Response 12: We have included a separate image file in TIFF format with all the modification»

Reviewer's response. But "early seedling vigor (ESG)" is still not replaced with "early seedling vigor (ESV)" in the figure caption.

We have now corrected this in the revised submission by replacing "early seedling vigor (ESG)" with "early seedling vigor (ESV)" in the figure caption.

3. “Comment 13: Principal component analysis among measured traits” - in this section the variance values ​​do not correspond to the values ​​in Figure 4.

Response 13: In the revised manuscript, we have clarified the PCA results by explicitly stating the contribution of each principal component. The first two principal components accounted for 63.3% of the total variance, with PC1 explaining 46.9% and PC2 explaining 20.5% for ESG traits, PC1 explaining 50.1%, and PC2 explaining 13.2% for ESV traits.”

Reviewer's response. But in Figure 4A for ESG traits, PC1 explains 50.1% (not 46.9%) and PC2 explains 13.2% (not 20.5%) of the variance. Similarly, for ESV traits, PC1 explains 42.8% (not 50.1%) and PC2 explains 20.5% (not 13.2%) of the variance (Figure 4-B). It is obvious that the authors mixed up the figure captions. Moreover, it is not clear where the value 46.9% came from in the text of the manuscript. This value is not shown in Figure 4.

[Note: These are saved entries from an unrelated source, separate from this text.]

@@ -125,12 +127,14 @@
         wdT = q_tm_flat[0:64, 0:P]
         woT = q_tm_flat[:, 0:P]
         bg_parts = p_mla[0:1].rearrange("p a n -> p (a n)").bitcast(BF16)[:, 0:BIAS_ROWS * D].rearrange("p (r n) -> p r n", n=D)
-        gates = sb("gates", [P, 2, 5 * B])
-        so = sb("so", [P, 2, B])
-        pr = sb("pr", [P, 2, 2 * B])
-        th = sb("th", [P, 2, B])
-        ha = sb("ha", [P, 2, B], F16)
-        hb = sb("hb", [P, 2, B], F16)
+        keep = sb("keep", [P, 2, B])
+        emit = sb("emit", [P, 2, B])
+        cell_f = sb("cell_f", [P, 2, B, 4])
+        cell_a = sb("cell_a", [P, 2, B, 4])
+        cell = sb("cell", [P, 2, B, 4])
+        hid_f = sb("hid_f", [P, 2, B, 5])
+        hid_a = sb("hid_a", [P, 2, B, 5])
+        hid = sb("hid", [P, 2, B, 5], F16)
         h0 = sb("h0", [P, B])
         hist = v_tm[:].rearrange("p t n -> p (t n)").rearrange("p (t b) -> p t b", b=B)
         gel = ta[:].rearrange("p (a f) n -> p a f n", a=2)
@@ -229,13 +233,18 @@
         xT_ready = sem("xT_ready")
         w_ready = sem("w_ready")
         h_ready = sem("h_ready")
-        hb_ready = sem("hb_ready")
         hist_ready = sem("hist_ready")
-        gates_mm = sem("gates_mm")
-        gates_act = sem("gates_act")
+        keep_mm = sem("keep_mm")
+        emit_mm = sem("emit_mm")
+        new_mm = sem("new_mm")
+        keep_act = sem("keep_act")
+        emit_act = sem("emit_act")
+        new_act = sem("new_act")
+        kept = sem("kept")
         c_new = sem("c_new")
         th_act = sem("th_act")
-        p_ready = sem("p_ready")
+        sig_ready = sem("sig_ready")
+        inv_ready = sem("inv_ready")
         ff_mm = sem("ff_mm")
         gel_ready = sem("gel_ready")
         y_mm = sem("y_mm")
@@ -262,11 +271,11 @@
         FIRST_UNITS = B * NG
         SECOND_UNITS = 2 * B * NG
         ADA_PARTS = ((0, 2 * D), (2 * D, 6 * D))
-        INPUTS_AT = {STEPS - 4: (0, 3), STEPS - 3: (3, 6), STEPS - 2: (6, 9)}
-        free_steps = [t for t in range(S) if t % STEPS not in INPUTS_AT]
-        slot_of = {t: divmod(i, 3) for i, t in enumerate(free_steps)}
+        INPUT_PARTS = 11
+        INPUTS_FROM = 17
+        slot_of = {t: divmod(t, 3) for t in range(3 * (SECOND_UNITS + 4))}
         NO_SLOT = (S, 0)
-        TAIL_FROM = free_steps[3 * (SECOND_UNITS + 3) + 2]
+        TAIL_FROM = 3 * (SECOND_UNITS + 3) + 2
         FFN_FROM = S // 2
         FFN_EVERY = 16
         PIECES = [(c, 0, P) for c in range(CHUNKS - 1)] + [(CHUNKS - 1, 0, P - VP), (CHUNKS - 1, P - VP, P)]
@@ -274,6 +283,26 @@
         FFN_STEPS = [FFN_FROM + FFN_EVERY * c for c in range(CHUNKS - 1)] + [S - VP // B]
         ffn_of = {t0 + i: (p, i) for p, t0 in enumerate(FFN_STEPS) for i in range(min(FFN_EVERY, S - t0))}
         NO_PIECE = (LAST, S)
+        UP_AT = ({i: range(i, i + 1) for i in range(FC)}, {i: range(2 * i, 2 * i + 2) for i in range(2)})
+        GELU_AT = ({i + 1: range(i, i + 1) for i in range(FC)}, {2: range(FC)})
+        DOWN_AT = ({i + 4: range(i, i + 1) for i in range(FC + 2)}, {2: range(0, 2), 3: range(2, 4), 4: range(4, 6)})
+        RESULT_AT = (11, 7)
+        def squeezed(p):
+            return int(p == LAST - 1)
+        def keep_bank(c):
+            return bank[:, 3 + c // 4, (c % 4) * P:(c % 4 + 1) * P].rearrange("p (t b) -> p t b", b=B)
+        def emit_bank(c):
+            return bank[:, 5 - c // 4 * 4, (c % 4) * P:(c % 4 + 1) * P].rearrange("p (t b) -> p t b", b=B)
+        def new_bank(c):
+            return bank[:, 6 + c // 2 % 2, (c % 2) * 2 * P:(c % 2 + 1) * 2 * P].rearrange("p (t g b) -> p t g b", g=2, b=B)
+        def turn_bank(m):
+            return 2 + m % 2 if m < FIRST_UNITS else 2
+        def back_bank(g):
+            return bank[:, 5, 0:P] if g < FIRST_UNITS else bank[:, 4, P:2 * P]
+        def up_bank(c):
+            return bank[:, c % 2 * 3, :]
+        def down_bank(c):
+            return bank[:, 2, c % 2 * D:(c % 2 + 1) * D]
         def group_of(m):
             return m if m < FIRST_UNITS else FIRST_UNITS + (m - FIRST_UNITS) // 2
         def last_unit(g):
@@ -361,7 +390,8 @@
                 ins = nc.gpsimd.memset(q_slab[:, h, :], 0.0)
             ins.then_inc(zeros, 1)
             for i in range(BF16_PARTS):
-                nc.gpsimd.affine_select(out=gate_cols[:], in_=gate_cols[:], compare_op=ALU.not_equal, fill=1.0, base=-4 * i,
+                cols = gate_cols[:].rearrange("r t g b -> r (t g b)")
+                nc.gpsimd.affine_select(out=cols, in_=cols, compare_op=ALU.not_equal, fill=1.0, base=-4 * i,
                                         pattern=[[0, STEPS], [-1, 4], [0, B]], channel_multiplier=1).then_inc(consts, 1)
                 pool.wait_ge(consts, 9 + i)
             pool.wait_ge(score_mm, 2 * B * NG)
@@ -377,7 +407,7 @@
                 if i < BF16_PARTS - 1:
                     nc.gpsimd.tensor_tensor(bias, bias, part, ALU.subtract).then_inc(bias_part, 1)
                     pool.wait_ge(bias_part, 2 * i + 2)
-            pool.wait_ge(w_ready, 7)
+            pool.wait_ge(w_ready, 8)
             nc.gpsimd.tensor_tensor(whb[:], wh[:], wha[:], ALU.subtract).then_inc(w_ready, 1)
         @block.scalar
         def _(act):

This attitude to data analysis, along with the use of incorrect source data in "Additional file 1: Sheet 1", raises questions about the reliability of all the work done within the article.

We sincerely appreciate the reviewer's thorough analysis and for pointing out these discrepancies. We regret the oversight and any confusion it may have caused. In the final revised version, we have carefully verified and corrected the variance values to ensure they accurately correspond to Figure 4. Also, please look at Supplementary Figure 2, where we also PCA to Loading plot showing the vector coefficients. Additionally, we have double-checked all data sources to ensure consistency and reliability across the manuscript. We would happily provide the relevant images and raw data for further clarification if there are any remaining concerns. We genuinely appreciate your critical comments for improving the overall manuscript quality.

4. "Comment 14: Table 3 - move the table to the appropriate section.

Response 14: We have corrected in the revised manuscript"

Reviewer's response. Table 3 remained in the same place, but the reference to Table 3 completely disappeared from the text of the manuscript. It now needs to be added to the text.

The MDPI publisher's automated software mistakenly assigned Table 3 to the wrong place, removing the reference from the text. We have already requested the editor share the raw files with you for clarification. Similarly, the poor image quality from the beginning is due to the automated system extracting images from the text rather than using the separately submitted high-resolution files. We appreciate your patience and understanding as we work with the publisher to resolve these issues.